Le dernier groupe qui joue ce soir est donc Pneu et c’est une excellente chose. Les tourangeaux sont les plus foutraques et barrés du lot, ils ont toujours pour habitude de jouer à même le sol avec leur propre sono au milieu du public (Lightning Bolt style) et ils s’apprêtent à foutre dehors les personnes du public qui n’attendaient que ça pour ne pas rater le dernier métro. Après le volume sonore de Electric Electric celui de Pneu me parait presque faiblard pourtant il ne doit rien en être puisque JB (batterie) arbore un magnifique casque anti bruits et que certaines réactions dans le public sont sans aucune équivoque.

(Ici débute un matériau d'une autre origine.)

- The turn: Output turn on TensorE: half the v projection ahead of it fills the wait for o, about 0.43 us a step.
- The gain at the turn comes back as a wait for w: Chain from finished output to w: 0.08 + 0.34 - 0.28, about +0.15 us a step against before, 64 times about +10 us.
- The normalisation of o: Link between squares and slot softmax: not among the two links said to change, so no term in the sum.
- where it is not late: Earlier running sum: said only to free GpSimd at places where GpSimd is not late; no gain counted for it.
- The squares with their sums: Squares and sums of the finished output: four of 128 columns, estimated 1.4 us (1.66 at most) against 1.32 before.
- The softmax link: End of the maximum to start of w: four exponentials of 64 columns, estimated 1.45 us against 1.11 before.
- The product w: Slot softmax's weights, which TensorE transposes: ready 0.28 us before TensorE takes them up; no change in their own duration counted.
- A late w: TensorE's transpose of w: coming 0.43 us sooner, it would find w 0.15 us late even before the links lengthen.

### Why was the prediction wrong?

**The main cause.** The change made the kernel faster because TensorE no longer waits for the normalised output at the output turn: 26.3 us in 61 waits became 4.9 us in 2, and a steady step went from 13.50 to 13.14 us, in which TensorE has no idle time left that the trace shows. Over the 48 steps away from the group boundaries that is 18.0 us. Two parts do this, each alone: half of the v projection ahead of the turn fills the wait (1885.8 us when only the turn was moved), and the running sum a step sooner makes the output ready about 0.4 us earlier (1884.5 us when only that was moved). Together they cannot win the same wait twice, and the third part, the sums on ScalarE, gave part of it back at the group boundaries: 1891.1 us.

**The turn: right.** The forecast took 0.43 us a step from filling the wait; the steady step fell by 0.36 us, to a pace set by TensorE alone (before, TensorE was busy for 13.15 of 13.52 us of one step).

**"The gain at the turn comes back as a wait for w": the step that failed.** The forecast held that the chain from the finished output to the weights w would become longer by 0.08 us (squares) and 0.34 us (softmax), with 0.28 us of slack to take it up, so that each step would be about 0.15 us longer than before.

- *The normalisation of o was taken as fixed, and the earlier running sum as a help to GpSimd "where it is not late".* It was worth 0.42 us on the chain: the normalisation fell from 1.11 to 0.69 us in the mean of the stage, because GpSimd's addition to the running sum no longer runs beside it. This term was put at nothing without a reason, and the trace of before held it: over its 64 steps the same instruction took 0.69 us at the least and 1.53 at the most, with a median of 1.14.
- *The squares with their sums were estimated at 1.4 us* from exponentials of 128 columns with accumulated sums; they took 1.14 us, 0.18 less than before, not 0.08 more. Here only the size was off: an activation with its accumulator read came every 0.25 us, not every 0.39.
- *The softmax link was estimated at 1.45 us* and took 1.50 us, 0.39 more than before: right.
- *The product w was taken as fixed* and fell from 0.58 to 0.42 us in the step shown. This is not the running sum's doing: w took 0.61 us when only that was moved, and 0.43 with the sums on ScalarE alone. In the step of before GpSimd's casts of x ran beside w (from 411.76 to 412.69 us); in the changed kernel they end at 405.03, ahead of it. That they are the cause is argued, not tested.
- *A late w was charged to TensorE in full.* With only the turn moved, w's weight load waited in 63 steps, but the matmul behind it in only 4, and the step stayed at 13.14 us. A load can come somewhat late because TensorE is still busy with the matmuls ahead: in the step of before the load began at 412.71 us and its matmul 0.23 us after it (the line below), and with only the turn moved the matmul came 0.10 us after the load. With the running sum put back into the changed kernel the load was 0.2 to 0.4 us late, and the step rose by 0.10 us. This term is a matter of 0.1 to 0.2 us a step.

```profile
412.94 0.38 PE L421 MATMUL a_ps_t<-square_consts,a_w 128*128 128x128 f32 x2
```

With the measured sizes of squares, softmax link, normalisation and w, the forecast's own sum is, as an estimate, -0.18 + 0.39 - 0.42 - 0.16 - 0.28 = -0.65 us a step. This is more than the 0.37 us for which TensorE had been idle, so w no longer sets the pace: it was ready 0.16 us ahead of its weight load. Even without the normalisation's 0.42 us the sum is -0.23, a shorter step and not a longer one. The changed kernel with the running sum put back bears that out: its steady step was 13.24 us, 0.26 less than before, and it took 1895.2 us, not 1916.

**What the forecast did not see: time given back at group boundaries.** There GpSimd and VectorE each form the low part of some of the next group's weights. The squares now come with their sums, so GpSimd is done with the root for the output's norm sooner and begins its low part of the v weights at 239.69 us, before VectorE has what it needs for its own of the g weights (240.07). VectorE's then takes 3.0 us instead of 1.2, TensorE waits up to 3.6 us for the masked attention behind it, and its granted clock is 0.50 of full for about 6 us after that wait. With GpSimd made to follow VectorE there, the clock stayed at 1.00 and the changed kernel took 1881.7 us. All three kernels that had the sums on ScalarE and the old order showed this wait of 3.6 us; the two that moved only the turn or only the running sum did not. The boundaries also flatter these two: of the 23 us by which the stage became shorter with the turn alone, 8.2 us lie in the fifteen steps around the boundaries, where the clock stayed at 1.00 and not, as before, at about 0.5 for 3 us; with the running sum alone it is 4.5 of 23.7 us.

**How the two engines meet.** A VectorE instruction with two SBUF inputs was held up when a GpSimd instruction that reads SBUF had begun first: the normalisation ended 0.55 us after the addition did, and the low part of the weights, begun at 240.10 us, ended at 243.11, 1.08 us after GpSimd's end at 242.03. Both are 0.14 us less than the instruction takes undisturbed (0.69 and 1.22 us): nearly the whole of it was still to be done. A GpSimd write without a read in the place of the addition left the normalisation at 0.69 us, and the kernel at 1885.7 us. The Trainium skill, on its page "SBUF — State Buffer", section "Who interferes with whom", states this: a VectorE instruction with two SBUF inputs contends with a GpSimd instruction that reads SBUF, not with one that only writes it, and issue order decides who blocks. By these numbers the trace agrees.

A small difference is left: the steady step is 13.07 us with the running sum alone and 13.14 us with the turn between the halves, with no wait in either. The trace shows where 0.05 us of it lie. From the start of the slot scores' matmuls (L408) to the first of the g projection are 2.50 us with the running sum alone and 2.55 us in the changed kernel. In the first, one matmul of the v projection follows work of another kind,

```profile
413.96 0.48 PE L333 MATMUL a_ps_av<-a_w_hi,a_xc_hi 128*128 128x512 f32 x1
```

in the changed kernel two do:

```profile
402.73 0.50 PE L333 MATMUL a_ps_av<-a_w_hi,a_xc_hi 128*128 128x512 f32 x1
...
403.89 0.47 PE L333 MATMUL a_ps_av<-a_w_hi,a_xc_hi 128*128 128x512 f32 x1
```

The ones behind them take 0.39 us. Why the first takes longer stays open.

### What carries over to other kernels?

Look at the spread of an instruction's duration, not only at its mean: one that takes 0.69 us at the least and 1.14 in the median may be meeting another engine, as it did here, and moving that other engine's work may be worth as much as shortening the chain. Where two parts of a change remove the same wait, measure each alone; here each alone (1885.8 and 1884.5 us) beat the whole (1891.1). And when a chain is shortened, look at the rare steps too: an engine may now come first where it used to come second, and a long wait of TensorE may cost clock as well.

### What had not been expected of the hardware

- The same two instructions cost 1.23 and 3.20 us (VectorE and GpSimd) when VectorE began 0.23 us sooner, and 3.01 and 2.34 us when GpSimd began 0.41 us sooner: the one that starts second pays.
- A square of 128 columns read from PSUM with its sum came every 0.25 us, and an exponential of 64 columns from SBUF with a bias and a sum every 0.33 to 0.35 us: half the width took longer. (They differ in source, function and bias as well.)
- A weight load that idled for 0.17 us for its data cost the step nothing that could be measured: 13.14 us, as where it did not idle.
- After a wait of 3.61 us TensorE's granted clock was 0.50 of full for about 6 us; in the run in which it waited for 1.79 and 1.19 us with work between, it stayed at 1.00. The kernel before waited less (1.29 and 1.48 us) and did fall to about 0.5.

Les deux Pneu sont en excellente forme ce soir, oppressés par le public qui les cerne, et envoyant avec une rage punk décuplée leur math noise. Régalade de riffs tordus, batterie épileptique, rien ne les arrête si ce n’est quelques obligations administratives et légales**** – depuis que des immeubles d’habitation ont été construits derrière le Rail Théâtre les problèmes de voisinage se sont multipliés et ce soir le concert doit se terminer au plus tard à 01h00 – ce qui fait que Pneu choisira la fureur permanente et l’instabilité sonique comme seuls langages, délaissant le final heavy/sludge avec lequel le groupe a pris l’habitude de terminer ses concerts ces derniers temps et écourtant son set à la demande des personnes du Grrrnd Zero (c’est le prix à payer s’ils veulent continuer à bénéficier de la salle pour organiser d’autres concerts). Ce sera finalement une bonne chose car Pneu joue exactement le genre de musique qui ne devrait jamais s’éterniser et qu’ainsi je peux rester sur une excellente impression.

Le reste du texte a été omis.